## WHAT IS REQUIRED
Work through the records that follow and return each line containing the word "issuing".

================

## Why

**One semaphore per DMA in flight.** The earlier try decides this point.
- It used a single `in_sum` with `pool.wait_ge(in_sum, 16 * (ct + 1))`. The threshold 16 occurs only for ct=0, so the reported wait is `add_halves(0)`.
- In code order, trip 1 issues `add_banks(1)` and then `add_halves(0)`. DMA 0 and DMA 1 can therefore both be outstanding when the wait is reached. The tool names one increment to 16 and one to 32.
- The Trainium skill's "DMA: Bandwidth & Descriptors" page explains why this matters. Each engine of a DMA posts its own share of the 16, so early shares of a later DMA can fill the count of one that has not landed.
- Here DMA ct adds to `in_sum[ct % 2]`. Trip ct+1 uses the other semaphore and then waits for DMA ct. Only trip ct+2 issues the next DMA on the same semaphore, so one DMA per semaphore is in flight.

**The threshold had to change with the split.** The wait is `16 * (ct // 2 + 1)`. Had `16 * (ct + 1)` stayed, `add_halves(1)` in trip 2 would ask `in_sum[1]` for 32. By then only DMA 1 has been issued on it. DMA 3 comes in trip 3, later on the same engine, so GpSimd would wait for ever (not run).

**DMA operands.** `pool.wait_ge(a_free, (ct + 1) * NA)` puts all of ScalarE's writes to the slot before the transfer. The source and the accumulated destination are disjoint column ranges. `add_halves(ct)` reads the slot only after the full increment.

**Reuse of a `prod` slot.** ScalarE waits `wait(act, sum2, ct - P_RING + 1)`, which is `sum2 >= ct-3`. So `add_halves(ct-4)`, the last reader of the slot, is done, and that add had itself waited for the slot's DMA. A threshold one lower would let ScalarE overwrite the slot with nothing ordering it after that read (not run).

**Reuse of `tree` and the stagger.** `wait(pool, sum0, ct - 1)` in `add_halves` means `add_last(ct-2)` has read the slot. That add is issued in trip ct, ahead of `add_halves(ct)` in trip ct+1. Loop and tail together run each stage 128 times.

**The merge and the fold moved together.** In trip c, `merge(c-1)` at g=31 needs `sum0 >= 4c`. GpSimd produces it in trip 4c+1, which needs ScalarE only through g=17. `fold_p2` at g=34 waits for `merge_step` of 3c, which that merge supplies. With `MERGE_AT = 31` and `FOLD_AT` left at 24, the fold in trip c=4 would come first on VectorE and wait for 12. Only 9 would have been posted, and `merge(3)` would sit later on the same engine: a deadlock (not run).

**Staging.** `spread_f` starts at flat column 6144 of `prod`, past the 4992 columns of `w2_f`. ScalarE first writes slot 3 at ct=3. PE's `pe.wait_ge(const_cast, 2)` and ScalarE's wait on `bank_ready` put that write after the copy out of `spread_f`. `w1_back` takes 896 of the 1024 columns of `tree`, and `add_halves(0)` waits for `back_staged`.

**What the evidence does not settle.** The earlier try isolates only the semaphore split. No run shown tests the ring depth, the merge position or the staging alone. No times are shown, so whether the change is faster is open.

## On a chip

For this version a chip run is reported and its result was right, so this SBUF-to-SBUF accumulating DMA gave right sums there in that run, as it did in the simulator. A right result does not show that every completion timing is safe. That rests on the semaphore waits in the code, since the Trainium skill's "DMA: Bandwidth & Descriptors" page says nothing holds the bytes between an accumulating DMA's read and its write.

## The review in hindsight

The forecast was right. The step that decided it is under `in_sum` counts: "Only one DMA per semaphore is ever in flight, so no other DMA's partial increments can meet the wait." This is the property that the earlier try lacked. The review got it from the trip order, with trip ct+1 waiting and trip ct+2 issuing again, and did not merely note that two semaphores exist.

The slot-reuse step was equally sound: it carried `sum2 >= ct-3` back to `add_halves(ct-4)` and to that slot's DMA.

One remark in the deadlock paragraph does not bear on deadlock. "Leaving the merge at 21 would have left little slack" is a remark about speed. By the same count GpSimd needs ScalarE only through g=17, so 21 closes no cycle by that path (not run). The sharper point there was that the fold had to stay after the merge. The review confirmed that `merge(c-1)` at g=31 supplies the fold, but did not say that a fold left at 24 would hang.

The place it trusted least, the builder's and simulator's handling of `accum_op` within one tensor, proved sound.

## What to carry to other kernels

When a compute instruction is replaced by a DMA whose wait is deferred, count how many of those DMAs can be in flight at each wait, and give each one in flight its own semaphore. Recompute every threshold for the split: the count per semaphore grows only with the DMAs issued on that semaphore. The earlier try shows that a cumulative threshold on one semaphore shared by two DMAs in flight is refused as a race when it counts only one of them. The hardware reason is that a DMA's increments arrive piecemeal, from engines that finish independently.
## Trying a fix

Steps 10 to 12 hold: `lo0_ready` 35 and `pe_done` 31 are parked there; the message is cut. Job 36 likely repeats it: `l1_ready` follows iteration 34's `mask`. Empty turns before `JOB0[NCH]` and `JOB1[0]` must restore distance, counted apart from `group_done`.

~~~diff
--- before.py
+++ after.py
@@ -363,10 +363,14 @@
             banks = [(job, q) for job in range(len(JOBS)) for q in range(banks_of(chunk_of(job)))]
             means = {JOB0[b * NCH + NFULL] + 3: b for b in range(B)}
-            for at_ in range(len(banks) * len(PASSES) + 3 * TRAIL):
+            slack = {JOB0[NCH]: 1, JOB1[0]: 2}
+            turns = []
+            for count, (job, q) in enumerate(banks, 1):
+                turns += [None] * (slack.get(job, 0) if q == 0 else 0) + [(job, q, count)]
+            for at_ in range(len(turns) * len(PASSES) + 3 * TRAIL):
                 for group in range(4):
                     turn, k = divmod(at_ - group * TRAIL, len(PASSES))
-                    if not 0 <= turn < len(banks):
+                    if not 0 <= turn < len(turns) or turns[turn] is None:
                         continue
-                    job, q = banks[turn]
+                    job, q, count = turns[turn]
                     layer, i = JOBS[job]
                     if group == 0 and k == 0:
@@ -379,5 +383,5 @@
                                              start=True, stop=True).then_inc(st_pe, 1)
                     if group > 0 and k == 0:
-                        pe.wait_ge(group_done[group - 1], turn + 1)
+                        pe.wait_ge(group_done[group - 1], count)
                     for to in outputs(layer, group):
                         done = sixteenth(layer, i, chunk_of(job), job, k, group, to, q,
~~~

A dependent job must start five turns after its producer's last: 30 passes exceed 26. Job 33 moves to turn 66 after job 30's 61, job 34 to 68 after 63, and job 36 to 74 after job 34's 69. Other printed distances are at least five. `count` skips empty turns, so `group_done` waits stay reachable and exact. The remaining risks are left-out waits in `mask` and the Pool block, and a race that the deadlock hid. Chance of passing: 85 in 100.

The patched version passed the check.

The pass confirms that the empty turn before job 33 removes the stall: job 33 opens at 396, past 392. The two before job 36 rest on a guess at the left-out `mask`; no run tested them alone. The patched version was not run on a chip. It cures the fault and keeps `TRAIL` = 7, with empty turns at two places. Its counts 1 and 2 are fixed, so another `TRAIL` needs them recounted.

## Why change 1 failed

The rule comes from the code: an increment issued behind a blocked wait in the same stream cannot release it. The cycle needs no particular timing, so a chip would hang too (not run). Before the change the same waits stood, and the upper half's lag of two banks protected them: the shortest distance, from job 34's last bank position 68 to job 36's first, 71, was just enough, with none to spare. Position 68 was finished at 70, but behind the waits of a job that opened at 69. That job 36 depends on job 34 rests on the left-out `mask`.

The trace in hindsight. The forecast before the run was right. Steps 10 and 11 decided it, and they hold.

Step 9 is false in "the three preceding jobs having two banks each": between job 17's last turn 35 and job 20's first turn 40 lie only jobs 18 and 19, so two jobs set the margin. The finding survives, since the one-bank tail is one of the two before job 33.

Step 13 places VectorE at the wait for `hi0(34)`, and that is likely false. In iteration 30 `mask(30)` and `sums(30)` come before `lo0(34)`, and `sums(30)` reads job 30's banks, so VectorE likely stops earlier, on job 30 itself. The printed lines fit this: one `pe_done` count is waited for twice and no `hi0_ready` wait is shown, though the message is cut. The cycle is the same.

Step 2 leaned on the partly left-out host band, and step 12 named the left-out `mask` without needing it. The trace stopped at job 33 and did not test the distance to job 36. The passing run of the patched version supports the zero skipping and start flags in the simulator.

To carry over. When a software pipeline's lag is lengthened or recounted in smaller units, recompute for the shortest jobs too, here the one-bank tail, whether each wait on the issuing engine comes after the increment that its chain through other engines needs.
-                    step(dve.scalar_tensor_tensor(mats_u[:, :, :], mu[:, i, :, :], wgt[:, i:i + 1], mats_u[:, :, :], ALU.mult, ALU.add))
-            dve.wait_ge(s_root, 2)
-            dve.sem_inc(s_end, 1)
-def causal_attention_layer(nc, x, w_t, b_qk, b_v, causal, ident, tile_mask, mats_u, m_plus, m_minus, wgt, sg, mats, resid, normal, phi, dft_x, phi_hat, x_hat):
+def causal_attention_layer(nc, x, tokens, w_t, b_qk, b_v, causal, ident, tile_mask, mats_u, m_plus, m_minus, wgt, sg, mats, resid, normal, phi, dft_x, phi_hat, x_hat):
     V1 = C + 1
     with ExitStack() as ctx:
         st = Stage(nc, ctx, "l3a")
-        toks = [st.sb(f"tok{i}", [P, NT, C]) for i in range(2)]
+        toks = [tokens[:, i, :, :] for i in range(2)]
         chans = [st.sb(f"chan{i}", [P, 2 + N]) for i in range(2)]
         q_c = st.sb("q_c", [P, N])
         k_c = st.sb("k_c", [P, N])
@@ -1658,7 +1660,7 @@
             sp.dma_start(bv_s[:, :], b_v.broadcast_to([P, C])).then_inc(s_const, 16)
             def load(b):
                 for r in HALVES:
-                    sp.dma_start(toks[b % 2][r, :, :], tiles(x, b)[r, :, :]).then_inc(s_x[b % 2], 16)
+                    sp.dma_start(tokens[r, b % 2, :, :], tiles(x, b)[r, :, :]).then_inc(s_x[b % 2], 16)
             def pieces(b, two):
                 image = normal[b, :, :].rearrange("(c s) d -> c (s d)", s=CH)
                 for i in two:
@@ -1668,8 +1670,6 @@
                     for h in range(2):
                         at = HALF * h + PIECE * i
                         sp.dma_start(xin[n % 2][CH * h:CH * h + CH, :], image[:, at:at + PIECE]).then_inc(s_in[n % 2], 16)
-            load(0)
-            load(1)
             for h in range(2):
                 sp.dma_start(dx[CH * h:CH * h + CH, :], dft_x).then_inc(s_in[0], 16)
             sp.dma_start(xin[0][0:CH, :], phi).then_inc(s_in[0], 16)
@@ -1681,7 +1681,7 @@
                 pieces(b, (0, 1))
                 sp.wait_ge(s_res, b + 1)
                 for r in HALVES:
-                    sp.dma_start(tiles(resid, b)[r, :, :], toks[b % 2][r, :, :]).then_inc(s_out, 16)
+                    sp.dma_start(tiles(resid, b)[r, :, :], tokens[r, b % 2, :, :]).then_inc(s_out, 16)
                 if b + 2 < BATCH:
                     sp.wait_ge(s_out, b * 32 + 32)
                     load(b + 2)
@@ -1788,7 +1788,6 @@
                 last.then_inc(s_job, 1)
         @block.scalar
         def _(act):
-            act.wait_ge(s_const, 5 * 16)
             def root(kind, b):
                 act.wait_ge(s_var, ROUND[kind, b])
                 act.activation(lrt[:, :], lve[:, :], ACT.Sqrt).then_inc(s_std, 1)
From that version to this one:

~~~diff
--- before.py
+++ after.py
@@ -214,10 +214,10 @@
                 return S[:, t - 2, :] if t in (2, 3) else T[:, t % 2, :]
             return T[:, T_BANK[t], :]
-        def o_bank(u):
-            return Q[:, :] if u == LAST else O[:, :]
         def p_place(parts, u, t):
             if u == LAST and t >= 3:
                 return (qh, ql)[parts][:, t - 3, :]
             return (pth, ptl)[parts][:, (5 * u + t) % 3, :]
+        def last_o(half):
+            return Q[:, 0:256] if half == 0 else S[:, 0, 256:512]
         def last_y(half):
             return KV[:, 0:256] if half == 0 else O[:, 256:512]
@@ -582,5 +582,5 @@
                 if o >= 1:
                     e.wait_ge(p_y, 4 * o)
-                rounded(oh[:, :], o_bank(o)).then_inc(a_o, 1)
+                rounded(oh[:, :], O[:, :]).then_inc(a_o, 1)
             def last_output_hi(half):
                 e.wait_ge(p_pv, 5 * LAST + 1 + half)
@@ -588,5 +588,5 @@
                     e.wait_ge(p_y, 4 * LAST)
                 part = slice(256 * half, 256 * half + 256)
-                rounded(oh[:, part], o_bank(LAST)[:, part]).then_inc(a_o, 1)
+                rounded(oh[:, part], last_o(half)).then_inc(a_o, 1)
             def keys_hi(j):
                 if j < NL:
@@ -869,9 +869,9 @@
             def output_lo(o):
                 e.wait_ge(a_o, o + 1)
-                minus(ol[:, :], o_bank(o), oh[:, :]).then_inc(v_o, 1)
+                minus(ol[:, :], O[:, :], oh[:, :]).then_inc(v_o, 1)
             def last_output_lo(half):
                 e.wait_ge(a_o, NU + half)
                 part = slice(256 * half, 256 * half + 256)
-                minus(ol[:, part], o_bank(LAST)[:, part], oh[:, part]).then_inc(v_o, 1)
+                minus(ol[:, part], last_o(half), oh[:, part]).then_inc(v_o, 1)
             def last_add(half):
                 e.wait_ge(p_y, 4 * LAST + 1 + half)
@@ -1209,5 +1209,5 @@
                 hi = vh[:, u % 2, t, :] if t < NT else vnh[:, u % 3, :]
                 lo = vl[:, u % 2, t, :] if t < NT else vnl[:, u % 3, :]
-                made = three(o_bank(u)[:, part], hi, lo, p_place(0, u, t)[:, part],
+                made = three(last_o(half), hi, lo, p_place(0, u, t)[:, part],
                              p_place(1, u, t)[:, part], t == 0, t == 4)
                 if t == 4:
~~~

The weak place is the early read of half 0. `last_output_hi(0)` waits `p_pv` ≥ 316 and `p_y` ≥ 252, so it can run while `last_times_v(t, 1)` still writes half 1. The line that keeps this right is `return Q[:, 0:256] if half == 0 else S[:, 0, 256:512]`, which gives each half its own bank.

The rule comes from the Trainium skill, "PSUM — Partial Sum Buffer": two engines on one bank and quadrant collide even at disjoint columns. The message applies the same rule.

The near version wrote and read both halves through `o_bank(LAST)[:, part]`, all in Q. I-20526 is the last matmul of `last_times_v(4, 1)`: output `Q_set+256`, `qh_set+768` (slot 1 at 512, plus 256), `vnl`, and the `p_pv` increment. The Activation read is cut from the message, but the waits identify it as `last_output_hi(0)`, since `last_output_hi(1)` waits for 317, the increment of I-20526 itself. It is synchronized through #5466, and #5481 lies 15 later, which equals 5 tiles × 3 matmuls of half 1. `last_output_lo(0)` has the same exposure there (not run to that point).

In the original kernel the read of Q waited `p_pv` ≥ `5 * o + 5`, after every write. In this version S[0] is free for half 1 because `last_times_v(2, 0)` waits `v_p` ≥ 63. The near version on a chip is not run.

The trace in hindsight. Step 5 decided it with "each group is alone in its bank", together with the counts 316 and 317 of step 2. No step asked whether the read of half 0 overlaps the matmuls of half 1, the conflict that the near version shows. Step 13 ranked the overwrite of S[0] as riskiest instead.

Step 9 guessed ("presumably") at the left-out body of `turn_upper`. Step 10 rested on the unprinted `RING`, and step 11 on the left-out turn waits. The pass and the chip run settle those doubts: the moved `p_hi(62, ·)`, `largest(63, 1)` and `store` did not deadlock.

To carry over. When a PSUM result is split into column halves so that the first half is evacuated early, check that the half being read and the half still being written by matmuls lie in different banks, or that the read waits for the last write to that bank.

================

## OUTPUT OF THE EXERCISE
The forecast was right. The step that decided it is under `in_sum` counts: "Only one DMA per semaphore is ever in flight, so no other DMA's partial increments can meet the wait." This is the property that the earlier try lacked. The review got it from the trip order, with trip ct+1 waiting and trip ct+2 issuing again, and did not merely note that two semaphores exist.
To carry over. When a software pipeline's lag is lengthened or recounted in smaller units, recompute for the shortest jobs too, here the one-bank tail, whether each wait on the issuing engine comes after the increment that its chain through other engines needs.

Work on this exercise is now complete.